INSTRUCTIONS FOR THE TASK: Set down, character for character, everything in the records below from the line holding "The build stops" down to the line holding "TOP // 2], I32)", and no other line.

Start of Block

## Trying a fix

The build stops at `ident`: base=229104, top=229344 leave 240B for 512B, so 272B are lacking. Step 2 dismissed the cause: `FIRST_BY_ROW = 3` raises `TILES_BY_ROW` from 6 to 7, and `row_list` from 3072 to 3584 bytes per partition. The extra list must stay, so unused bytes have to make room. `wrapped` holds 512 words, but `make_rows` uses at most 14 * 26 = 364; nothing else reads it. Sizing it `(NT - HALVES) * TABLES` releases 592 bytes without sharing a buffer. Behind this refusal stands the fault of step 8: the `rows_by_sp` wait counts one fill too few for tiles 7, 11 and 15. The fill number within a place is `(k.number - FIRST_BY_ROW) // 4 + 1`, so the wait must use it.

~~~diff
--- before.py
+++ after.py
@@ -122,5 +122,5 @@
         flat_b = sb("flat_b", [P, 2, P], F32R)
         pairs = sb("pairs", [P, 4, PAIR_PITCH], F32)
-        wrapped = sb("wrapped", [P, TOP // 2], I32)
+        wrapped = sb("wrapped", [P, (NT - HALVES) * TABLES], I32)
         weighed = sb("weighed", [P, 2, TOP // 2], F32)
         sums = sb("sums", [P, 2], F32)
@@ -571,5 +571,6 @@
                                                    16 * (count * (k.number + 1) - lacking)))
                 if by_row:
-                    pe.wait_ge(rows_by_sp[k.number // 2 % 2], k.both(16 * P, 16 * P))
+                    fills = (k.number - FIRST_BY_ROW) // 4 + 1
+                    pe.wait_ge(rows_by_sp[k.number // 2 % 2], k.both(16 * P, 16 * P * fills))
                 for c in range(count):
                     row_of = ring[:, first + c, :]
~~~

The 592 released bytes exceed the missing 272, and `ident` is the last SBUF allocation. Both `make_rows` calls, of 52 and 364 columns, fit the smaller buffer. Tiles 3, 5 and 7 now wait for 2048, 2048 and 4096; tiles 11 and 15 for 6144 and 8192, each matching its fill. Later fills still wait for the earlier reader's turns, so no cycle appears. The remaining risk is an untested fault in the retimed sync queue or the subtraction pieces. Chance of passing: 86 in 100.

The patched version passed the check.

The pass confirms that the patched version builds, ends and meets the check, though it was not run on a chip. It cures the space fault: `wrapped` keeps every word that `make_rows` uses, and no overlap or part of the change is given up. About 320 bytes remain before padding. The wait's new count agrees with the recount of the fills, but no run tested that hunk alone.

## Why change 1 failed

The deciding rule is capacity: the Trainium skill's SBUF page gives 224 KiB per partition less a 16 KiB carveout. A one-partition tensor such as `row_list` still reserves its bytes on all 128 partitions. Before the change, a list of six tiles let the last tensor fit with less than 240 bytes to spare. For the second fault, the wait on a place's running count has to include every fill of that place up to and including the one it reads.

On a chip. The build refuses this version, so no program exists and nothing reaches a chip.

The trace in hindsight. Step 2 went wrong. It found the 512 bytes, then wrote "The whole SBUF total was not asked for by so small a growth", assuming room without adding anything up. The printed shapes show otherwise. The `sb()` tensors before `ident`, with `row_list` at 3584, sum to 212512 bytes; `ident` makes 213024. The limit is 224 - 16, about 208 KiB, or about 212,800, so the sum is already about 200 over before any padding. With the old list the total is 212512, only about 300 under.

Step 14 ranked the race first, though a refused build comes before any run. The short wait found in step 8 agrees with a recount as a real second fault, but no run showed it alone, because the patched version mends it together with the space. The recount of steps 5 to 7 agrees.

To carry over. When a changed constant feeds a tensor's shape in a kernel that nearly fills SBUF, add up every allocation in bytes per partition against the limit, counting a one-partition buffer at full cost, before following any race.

End of Block

TASK ANSWER:
The build stops at `ident`: base=229104, top=229344 leave 240B for 512B, so 272B are lacking. Step 2 dismissed the cause: `FIRST_BY_ROW = 3` raises `TILES_BY_ROW` from 6 to 7, and `row_list` from 3072 to 3584 bytes per partition. The extra list must stay, so unused bytes have to make room. `wrapped` holds 512 words, but `make_rows` uses at most 14 * 26 = 364; nothing else reads it. Sizing it `(NT - HALVES) * TABLES` releases 592 bytes without sharing a buffer. Behind this refusal stands the fault of step 8: the `rows_by_sp` wait counts one fill too few for tiles 7, 11 and 15. The fill number within a place is `(k.number - FIRST_BY_ROW) // 4 + 1`, so the wait must use it.

~~~diff
--- before.py
+++ after.py
@@ -122,5 +122,5 @@
         flat_b = sb("flat_b", [P, 2, P], F32R)
         pairs = sb("pairs", [P, 4, PAIR_PITCH], F32)
-        wrapped = sb("wrapped", [P, TOP // 2], I32)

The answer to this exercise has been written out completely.